::: Supplied entries

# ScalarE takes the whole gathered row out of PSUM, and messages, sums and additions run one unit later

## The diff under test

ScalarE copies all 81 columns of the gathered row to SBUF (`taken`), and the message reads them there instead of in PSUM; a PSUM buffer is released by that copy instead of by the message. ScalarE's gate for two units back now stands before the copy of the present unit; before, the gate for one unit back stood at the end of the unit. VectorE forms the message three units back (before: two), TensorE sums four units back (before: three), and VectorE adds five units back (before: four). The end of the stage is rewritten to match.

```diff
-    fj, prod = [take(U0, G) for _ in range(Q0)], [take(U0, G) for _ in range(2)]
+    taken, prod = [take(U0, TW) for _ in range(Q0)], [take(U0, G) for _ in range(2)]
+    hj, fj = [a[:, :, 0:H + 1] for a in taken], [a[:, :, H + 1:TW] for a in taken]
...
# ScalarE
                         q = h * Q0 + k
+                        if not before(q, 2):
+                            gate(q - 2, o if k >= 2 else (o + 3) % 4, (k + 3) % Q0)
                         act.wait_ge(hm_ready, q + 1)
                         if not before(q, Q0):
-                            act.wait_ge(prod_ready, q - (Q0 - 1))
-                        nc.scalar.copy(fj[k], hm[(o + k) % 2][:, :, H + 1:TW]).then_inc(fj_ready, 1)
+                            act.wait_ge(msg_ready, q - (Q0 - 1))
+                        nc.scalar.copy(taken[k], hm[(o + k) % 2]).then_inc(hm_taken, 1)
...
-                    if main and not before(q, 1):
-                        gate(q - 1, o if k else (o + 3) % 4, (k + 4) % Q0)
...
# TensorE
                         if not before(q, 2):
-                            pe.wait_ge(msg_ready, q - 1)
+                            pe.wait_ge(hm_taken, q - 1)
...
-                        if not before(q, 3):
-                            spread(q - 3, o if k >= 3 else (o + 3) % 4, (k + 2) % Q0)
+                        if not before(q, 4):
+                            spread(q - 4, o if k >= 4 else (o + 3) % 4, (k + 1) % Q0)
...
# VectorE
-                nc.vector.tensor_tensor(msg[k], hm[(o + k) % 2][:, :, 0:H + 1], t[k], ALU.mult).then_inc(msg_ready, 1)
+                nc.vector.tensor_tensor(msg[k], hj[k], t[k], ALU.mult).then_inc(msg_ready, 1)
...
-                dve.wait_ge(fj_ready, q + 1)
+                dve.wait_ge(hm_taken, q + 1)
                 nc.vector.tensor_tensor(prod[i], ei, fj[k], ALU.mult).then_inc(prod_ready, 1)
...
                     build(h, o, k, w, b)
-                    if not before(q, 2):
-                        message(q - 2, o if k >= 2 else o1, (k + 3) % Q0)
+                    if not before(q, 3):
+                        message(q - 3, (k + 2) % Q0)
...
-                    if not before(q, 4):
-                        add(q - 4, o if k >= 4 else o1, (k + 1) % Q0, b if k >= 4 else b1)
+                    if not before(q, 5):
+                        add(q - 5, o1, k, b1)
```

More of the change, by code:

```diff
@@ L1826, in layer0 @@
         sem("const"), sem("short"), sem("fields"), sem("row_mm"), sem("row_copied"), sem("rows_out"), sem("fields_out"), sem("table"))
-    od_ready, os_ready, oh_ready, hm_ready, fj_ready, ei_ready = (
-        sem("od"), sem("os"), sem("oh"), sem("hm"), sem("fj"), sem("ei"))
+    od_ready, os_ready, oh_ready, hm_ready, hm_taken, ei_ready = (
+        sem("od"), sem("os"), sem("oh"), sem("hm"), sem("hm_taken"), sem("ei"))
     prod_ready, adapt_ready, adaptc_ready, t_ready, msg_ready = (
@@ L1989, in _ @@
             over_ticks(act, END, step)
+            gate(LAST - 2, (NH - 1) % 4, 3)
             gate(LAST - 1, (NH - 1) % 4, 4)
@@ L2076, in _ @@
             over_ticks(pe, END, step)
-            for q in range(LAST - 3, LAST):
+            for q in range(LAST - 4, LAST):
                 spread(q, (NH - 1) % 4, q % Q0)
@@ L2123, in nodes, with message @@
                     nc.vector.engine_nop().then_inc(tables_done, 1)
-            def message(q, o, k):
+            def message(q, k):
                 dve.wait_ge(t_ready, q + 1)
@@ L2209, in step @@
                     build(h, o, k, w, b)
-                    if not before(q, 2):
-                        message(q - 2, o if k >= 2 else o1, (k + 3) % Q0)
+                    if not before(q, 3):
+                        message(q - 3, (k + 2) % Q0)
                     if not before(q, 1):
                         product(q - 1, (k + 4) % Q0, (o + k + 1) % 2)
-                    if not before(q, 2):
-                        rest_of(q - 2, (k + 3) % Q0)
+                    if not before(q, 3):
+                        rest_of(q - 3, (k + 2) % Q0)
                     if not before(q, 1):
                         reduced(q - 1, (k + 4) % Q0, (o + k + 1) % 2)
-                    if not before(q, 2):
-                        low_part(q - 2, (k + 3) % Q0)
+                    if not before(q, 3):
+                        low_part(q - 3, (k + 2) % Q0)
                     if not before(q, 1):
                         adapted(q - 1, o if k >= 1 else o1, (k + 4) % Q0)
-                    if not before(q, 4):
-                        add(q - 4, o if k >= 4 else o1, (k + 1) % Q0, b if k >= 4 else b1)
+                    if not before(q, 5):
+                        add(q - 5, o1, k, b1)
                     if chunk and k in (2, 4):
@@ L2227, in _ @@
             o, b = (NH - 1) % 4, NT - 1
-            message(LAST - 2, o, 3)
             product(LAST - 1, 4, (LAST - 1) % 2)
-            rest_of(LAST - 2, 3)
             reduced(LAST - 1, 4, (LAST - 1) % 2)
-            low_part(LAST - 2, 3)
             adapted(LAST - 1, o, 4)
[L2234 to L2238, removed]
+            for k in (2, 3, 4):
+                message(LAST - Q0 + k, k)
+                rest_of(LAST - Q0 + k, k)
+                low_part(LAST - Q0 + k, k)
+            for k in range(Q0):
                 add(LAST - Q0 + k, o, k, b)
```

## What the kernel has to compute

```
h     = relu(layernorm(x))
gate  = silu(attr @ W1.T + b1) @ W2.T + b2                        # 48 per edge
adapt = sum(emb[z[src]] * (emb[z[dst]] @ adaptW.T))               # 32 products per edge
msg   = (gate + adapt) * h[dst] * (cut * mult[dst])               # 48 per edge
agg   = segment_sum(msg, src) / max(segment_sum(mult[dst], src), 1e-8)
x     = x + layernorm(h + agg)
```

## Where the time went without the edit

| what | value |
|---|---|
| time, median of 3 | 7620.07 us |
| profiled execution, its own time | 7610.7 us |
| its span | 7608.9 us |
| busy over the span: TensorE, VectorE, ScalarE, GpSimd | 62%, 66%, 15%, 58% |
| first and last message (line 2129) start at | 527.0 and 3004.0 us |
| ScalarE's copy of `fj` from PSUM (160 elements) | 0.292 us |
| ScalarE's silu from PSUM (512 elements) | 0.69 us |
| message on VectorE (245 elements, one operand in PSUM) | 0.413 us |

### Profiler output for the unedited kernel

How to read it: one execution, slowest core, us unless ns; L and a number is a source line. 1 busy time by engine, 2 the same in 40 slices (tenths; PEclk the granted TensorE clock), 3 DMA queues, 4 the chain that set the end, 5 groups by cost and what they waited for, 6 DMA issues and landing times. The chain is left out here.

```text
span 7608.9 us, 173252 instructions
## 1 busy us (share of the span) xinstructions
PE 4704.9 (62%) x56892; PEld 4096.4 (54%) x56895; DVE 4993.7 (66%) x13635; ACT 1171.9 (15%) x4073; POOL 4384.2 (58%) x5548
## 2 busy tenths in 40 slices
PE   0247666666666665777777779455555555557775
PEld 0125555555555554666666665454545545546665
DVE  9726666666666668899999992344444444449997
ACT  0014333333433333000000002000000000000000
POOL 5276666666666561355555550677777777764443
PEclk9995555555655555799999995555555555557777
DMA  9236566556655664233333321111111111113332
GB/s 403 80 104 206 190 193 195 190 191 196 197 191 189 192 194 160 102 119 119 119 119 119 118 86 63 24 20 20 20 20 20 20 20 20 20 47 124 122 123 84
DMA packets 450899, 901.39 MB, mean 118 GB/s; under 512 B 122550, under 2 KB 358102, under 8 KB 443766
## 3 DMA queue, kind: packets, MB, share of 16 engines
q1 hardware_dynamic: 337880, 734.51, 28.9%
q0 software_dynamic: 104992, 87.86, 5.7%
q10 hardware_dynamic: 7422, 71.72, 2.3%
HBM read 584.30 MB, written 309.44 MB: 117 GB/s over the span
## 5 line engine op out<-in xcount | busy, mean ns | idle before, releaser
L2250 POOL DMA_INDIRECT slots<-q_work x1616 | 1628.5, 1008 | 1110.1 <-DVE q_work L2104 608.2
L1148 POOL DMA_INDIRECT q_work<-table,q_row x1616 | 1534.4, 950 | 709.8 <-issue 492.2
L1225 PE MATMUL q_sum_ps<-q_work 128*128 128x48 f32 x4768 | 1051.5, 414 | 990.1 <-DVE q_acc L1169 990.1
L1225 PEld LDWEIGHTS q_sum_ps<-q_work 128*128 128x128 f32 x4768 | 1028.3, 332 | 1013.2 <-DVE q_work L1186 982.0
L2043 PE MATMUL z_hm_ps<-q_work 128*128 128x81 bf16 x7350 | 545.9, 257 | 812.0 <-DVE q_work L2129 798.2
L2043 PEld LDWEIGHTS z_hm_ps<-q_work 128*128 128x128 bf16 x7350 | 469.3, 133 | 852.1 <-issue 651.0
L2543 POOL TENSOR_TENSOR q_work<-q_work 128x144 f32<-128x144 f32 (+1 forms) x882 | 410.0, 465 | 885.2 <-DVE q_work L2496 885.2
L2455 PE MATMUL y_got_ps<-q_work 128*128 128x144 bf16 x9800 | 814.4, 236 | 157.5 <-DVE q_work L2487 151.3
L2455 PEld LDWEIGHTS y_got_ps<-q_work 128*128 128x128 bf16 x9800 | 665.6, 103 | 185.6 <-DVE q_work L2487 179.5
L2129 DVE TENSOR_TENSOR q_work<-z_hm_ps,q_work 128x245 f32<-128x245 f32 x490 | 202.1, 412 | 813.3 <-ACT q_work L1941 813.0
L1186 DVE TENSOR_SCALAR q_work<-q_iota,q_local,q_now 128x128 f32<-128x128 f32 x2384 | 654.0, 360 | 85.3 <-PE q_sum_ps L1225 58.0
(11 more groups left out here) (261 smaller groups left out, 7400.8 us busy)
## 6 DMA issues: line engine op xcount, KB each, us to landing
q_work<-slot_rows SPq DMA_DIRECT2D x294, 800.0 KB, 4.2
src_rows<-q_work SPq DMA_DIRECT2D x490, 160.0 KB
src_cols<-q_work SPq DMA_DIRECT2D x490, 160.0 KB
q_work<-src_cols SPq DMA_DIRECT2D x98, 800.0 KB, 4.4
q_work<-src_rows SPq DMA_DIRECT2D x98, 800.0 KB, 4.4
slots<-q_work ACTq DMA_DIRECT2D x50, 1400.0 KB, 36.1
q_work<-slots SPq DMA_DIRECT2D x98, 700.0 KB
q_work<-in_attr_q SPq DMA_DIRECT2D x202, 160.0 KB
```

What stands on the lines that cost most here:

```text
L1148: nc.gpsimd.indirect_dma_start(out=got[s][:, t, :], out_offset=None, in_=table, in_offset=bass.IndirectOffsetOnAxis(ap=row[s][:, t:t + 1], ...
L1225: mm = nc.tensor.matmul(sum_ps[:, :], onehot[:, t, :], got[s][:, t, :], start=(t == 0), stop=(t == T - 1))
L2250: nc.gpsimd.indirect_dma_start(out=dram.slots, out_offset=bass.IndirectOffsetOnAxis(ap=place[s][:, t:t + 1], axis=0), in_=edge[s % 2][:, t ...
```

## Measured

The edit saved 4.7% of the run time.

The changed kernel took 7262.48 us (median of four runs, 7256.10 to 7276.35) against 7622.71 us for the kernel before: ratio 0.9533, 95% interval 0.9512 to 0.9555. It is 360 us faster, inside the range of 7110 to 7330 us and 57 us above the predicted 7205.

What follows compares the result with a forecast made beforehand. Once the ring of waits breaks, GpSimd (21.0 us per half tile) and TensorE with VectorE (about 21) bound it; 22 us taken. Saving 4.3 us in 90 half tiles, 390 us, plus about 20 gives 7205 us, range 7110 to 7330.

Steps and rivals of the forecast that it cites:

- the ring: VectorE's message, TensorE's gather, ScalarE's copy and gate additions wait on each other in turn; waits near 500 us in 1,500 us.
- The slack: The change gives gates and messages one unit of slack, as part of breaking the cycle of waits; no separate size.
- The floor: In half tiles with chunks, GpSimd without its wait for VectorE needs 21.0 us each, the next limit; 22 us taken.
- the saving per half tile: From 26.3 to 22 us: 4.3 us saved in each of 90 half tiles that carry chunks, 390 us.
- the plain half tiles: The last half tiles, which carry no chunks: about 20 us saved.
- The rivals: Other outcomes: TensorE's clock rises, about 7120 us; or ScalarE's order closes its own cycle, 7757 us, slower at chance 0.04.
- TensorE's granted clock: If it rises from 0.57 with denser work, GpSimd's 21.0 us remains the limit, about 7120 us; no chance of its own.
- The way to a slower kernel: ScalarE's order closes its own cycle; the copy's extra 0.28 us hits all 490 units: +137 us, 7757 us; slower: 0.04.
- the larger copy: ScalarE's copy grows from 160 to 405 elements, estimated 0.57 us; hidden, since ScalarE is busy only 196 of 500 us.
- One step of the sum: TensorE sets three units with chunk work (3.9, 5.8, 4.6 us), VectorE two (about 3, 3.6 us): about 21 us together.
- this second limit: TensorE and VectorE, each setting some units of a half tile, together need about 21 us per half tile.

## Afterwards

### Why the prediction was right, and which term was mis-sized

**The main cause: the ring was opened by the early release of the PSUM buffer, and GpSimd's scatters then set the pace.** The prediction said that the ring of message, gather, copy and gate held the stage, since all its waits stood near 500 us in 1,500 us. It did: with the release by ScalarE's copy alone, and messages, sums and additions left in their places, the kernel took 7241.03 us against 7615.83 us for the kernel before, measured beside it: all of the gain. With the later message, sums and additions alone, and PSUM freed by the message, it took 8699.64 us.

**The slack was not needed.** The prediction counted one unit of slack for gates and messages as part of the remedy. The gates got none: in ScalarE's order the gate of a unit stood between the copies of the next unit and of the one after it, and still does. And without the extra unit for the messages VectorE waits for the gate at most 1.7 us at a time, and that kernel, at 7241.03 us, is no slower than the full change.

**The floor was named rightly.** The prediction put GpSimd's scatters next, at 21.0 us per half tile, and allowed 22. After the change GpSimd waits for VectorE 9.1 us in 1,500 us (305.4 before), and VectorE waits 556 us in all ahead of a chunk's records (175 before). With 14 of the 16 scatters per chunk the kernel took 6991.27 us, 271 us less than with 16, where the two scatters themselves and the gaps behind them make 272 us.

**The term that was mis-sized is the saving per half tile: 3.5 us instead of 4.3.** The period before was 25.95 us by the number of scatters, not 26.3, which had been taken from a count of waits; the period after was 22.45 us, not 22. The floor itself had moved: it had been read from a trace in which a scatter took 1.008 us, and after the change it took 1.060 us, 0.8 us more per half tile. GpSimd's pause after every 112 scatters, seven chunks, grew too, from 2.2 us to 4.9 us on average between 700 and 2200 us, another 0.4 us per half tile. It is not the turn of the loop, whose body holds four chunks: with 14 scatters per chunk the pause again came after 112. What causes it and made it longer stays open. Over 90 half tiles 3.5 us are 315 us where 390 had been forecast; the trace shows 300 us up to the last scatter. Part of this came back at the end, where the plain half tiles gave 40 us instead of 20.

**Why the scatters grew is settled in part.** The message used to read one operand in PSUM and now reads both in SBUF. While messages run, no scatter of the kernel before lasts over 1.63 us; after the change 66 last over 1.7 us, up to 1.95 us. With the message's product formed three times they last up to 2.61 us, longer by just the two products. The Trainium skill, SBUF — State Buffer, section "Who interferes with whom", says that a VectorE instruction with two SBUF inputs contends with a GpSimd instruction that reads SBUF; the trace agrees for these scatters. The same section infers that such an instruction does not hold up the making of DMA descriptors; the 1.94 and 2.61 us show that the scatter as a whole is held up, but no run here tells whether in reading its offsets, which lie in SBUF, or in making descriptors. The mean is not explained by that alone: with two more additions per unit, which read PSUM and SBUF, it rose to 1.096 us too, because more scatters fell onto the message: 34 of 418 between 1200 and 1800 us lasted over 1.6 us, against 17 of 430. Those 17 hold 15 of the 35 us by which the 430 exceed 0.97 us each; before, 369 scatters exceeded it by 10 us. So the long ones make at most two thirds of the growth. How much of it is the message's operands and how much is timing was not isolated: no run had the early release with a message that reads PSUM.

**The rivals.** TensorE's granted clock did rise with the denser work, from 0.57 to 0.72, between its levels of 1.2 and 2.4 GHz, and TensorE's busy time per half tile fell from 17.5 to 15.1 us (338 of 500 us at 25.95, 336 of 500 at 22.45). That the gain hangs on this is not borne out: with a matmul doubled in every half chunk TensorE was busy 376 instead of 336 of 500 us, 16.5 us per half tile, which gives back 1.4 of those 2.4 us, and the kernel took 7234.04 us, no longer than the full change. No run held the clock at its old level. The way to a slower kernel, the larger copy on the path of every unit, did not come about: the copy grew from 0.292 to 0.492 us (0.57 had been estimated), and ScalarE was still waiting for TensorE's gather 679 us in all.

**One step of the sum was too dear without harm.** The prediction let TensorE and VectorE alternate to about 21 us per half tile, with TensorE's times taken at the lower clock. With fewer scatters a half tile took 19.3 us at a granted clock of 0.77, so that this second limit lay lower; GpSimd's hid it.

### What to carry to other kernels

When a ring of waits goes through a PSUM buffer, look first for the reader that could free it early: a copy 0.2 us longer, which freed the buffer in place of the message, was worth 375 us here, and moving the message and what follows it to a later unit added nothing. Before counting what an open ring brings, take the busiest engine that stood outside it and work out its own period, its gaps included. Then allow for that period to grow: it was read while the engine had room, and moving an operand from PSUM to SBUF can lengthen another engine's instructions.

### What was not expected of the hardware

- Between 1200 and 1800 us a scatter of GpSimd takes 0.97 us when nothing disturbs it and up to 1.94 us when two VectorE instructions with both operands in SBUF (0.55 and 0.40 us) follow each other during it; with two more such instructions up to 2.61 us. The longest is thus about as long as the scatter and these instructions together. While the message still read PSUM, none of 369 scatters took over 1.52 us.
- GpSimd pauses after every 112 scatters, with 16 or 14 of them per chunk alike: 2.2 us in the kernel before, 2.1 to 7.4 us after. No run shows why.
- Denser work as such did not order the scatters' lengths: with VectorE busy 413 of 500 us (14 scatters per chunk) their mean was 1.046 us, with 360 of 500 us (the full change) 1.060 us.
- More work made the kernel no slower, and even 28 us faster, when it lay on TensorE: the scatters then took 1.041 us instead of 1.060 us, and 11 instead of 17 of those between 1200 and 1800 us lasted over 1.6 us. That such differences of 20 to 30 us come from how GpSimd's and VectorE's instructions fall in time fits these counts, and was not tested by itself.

::::::

About this task: Repeat every line exactly, starting with the first line of the entries, and stop once the line containing "## The diff under test" has been given.

Response to the task:
# ScalarE takes the whole gathered row out of PSUM, and messages, sums and additions run one unit later

## The diff under test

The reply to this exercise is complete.